Is America in a “sex recession?”
Researchers have observed for years that despite America’s increasingly permissive views on sexual morality, young people appear to be having less sex today than did previous generations.
In the last year, it’s become common in some corners even to say that a sex slowdown among Americans is the result of pandemic fatigue. There might be some truth to that, but it doesn’t explain the whole story. Nor does increasing social isolation, or the ubiquity of pornography.
In fact, one element of the sex recession might come as a surprise: Data shows that part of the “sex recession” may well be a religious choice on the part of some young people — that those who identity as religious may be living out their stated religious principles to a greater extent than did young people in previous decades.

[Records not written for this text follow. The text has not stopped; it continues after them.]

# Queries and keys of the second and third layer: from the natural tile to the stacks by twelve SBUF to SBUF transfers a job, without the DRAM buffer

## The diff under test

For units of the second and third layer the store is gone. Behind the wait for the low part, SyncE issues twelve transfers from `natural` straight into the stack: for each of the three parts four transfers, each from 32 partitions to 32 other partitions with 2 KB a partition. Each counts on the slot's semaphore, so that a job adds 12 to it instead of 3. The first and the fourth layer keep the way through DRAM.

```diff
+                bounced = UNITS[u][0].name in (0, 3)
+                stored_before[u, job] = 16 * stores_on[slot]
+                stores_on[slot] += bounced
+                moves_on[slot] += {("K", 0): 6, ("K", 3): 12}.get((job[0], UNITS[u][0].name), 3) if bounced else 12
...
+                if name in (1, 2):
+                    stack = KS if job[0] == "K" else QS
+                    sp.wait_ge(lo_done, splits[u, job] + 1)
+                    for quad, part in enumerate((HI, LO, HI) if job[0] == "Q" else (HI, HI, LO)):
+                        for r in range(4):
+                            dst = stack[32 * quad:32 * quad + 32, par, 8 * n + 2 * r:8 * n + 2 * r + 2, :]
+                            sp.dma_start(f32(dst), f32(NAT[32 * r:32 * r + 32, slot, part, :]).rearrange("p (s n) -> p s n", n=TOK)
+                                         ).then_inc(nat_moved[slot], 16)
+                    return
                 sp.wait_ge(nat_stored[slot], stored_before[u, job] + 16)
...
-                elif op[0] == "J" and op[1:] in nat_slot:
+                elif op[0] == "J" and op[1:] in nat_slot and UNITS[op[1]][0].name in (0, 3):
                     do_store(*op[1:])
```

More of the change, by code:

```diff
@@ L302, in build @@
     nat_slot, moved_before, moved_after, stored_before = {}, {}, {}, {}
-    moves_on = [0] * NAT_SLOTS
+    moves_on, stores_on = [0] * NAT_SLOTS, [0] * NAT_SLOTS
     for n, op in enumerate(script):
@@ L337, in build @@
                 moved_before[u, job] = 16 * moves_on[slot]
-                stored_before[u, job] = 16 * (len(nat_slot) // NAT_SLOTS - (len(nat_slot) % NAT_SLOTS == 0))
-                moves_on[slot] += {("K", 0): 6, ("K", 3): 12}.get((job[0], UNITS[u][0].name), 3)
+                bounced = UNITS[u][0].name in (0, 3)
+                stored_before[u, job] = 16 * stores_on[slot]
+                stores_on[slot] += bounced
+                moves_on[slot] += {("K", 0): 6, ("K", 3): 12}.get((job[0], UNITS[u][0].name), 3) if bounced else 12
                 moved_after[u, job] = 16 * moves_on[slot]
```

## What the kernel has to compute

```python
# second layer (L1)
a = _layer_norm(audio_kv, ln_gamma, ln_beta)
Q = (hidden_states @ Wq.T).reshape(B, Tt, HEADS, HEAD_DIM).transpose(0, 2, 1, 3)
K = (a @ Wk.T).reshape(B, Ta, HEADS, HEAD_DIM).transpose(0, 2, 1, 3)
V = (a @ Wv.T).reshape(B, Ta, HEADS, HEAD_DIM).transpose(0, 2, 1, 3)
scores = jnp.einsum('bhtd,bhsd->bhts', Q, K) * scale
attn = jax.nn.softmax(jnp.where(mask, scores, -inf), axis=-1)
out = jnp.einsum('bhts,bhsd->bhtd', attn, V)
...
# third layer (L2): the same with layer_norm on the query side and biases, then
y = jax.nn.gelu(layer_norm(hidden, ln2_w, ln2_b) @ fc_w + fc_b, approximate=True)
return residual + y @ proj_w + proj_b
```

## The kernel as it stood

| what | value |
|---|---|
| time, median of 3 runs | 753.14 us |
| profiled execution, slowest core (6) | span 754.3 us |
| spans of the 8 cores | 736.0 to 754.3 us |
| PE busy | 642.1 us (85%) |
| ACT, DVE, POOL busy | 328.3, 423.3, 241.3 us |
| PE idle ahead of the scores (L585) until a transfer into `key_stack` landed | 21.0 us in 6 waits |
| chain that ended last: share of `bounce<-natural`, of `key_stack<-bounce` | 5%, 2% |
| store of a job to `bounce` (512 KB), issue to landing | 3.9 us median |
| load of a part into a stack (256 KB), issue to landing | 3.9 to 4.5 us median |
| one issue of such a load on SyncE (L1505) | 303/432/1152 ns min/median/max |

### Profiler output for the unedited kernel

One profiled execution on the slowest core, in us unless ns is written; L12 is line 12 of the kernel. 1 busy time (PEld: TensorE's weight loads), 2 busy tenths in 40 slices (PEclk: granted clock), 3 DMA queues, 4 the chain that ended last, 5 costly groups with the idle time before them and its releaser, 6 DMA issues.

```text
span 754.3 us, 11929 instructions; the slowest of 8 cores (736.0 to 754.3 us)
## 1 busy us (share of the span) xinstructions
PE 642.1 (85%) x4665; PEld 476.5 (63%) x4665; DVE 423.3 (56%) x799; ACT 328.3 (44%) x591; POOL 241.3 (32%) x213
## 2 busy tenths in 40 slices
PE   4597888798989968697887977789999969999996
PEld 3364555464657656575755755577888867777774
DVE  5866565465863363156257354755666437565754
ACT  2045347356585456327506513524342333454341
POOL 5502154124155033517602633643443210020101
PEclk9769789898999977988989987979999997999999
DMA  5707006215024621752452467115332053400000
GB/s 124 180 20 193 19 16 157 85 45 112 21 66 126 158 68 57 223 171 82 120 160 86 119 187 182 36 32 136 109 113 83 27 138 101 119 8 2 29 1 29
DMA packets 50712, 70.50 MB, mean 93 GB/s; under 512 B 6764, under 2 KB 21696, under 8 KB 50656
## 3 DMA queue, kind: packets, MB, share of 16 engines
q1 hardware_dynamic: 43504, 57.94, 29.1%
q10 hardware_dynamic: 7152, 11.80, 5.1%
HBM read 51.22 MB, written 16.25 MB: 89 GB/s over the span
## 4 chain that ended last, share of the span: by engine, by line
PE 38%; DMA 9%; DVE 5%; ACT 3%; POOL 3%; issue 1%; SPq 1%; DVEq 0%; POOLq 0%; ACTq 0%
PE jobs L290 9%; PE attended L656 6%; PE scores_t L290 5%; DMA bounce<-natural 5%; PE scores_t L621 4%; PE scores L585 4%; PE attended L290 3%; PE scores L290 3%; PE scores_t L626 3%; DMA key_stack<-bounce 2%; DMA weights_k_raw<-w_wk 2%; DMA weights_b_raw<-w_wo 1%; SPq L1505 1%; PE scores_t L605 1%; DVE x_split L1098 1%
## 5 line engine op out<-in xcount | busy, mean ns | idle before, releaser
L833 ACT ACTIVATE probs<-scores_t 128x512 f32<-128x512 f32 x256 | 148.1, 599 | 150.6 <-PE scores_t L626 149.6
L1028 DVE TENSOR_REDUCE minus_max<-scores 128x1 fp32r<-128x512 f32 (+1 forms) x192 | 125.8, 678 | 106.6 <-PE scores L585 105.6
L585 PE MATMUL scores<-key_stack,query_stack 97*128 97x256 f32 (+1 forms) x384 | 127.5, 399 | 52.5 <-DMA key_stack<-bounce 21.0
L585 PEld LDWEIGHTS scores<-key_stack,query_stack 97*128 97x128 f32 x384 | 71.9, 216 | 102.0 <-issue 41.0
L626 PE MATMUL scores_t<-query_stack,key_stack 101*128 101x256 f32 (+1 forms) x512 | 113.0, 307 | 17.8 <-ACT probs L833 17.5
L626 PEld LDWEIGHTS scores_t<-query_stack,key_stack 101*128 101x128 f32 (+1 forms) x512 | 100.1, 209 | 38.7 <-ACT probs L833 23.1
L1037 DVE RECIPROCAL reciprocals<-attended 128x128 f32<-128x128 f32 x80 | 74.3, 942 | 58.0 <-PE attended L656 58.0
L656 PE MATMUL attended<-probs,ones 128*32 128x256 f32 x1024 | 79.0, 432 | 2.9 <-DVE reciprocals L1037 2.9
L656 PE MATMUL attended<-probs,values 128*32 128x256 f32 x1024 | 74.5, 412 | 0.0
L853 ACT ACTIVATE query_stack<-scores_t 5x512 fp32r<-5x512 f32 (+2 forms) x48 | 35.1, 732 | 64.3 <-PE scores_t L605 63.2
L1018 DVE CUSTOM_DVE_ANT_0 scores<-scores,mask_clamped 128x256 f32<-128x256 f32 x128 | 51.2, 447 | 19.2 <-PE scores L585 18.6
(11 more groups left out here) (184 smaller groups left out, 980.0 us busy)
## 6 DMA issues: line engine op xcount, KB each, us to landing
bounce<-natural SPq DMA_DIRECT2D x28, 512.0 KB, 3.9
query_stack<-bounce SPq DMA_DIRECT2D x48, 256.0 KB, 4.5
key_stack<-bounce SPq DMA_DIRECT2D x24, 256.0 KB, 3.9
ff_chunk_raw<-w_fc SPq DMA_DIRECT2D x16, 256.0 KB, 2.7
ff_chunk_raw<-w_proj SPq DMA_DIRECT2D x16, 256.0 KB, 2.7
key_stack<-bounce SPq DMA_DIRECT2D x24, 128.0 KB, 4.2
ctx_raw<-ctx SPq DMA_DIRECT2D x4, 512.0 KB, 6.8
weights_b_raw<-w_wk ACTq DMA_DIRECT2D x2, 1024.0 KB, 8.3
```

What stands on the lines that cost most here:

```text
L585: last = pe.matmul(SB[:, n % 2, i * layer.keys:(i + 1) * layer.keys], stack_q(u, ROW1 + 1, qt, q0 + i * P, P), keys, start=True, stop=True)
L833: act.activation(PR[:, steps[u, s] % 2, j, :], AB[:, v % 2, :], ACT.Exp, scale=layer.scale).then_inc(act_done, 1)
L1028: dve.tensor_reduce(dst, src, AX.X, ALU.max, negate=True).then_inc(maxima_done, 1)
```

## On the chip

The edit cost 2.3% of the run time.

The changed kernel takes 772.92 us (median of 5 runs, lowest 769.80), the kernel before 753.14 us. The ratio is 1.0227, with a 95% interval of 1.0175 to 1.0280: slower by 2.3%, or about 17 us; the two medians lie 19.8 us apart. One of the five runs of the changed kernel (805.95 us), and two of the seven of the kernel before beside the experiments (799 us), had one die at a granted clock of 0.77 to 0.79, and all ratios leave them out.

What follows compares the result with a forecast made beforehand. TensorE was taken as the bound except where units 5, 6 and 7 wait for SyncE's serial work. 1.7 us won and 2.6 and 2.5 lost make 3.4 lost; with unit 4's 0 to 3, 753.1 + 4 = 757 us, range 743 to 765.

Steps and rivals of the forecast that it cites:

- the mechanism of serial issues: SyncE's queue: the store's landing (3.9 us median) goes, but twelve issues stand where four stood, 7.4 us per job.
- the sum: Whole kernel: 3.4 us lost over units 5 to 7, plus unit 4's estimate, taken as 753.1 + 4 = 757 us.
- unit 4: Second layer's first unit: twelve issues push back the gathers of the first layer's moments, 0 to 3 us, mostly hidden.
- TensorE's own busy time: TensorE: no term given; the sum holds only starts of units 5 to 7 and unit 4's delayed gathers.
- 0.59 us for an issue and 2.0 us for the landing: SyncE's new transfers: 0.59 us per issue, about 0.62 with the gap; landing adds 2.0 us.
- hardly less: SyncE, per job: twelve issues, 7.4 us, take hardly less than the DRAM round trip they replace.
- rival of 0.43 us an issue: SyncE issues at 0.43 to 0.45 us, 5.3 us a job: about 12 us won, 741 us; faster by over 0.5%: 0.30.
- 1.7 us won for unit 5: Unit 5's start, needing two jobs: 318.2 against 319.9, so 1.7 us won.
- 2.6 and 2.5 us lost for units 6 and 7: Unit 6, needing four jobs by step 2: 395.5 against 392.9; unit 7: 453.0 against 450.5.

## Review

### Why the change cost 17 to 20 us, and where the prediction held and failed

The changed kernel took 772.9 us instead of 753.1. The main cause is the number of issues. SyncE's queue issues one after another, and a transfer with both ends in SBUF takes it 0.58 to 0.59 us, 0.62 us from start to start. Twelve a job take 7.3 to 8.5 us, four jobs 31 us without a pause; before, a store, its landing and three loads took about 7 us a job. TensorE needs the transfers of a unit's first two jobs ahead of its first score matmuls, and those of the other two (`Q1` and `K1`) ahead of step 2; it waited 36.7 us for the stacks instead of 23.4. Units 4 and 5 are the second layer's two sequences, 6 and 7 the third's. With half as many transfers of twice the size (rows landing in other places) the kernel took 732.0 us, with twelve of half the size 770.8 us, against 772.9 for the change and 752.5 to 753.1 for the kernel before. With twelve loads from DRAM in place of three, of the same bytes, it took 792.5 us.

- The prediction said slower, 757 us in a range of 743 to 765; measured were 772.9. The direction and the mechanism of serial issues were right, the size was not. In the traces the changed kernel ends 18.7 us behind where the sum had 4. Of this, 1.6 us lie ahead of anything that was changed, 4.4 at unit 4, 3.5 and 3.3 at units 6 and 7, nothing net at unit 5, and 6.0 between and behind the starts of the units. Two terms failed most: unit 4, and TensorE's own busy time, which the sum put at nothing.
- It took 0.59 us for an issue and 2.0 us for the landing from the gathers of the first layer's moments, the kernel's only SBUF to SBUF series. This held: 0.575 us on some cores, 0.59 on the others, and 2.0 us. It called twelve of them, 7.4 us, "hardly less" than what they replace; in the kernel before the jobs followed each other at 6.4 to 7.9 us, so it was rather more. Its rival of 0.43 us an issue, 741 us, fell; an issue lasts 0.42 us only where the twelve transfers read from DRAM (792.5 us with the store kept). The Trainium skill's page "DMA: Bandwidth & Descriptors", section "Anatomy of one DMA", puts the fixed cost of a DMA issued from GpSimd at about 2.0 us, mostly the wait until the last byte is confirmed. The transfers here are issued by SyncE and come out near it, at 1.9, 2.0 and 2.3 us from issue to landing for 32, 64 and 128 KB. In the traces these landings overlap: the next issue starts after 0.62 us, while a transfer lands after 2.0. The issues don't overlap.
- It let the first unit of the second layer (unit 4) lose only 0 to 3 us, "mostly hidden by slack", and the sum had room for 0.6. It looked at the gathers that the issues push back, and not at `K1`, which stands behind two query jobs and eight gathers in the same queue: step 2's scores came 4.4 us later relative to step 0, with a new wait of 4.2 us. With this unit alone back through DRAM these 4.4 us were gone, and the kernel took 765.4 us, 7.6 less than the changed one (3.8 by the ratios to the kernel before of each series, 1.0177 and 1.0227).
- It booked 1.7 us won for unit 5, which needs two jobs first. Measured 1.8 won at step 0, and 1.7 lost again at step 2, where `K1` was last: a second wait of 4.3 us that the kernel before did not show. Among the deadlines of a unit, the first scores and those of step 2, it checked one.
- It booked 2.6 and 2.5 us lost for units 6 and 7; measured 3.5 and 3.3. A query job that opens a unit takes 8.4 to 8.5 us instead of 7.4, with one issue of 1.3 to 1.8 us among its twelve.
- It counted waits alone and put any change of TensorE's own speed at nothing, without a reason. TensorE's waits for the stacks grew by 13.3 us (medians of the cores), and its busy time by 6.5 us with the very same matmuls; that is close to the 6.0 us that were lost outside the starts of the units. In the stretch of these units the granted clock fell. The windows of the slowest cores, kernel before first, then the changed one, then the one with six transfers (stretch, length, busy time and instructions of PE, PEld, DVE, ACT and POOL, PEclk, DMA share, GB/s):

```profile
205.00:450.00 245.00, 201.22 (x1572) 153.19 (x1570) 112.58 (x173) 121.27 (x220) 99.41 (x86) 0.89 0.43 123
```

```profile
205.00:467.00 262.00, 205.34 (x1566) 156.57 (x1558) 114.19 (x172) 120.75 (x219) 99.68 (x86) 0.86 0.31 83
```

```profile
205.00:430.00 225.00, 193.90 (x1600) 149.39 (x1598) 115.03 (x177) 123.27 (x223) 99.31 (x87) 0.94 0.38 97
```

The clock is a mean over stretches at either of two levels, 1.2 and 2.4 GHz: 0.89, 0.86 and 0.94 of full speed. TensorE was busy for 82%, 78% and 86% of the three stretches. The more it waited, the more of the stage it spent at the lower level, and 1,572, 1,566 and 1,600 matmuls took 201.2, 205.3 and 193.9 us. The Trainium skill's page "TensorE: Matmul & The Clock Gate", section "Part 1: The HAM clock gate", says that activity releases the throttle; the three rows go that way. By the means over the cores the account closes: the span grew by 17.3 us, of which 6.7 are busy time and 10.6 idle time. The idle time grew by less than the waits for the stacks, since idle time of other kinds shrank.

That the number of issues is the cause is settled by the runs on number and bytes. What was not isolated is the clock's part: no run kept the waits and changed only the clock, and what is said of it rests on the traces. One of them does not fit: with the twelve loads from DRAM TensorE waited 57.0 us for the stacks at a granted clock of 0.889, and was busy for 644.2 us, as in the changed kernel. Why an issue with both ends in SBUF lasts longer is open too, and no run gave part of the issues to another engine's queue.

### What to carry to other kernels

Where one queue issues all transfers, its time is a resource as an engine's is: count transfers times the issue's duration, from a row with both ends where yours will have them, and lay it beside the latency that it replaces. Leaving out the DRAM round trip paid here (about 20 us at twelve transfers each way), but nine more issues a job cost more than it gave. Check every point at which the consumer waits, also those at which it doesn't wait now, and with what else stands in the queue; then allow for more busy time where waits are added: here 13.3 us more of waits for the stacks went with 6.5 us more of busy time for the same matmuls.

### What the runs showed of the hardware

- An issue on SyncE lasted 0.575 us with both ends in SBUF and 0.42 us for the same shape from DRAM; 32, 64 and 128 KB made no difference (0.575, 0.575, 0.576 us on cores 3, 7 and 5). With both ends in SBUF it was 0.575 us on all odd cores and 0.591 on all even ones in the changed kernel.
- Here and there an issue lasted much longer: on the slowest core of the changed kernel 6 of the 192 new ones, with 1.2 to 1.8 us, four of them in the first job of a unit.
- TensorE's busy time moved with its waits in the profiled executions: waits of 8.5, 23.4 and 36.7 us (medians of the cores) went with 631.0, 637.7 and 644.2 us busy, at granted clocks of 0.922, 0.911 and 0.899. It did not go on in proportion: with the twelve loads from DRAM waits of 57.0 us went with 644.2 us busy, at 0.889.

Love and marriage (and sex)
The General Social Survey has since 1989 asked respondents about whether they have had sex within the last year. From 1989 to 1998, an average of 9% of adults 18 to 35 reported that they had not had sex within the last year. From 2014 to 2021, that percentage has increased modestly, to 14%.
And despite reports of “pandemic fatigue,” the rate of young adults who said in 2021 that had not had sex within a year was nearly unchanged from previous surveys, in 2016 and 2018.
According to Lyman Stone at the Institute of Family Studies, one reason why young people might be having less sex is that fewer of them are married. From 1989 to 1998, an average 43% of GSS respondents aged 18 to 35 were married, while from 2012 to 2021, that number was only 32%.
While television might celebrate the romantic adventures of the single life, in practical terms it’s hardly surprising that married people have sex significantly more often than those who are not married.
What’s porn got to do with sex?
Leaving married people aside, the GSS data shows that an increasing number of even among never-married adults between 18 and 35 are not having sex.
Seventeen percent of never-married 18 to 35-year-olds were not having sex in the 1990s. In the early 2000s it was 16%. But in the 2014 to 2021 surveys, 21% of never-married young adults reported having had no sex in the last year.
Some analysts have proposed that the near-ubiquity of pornography on the internet has discouraged some people from pursuing real-life sexual relationships.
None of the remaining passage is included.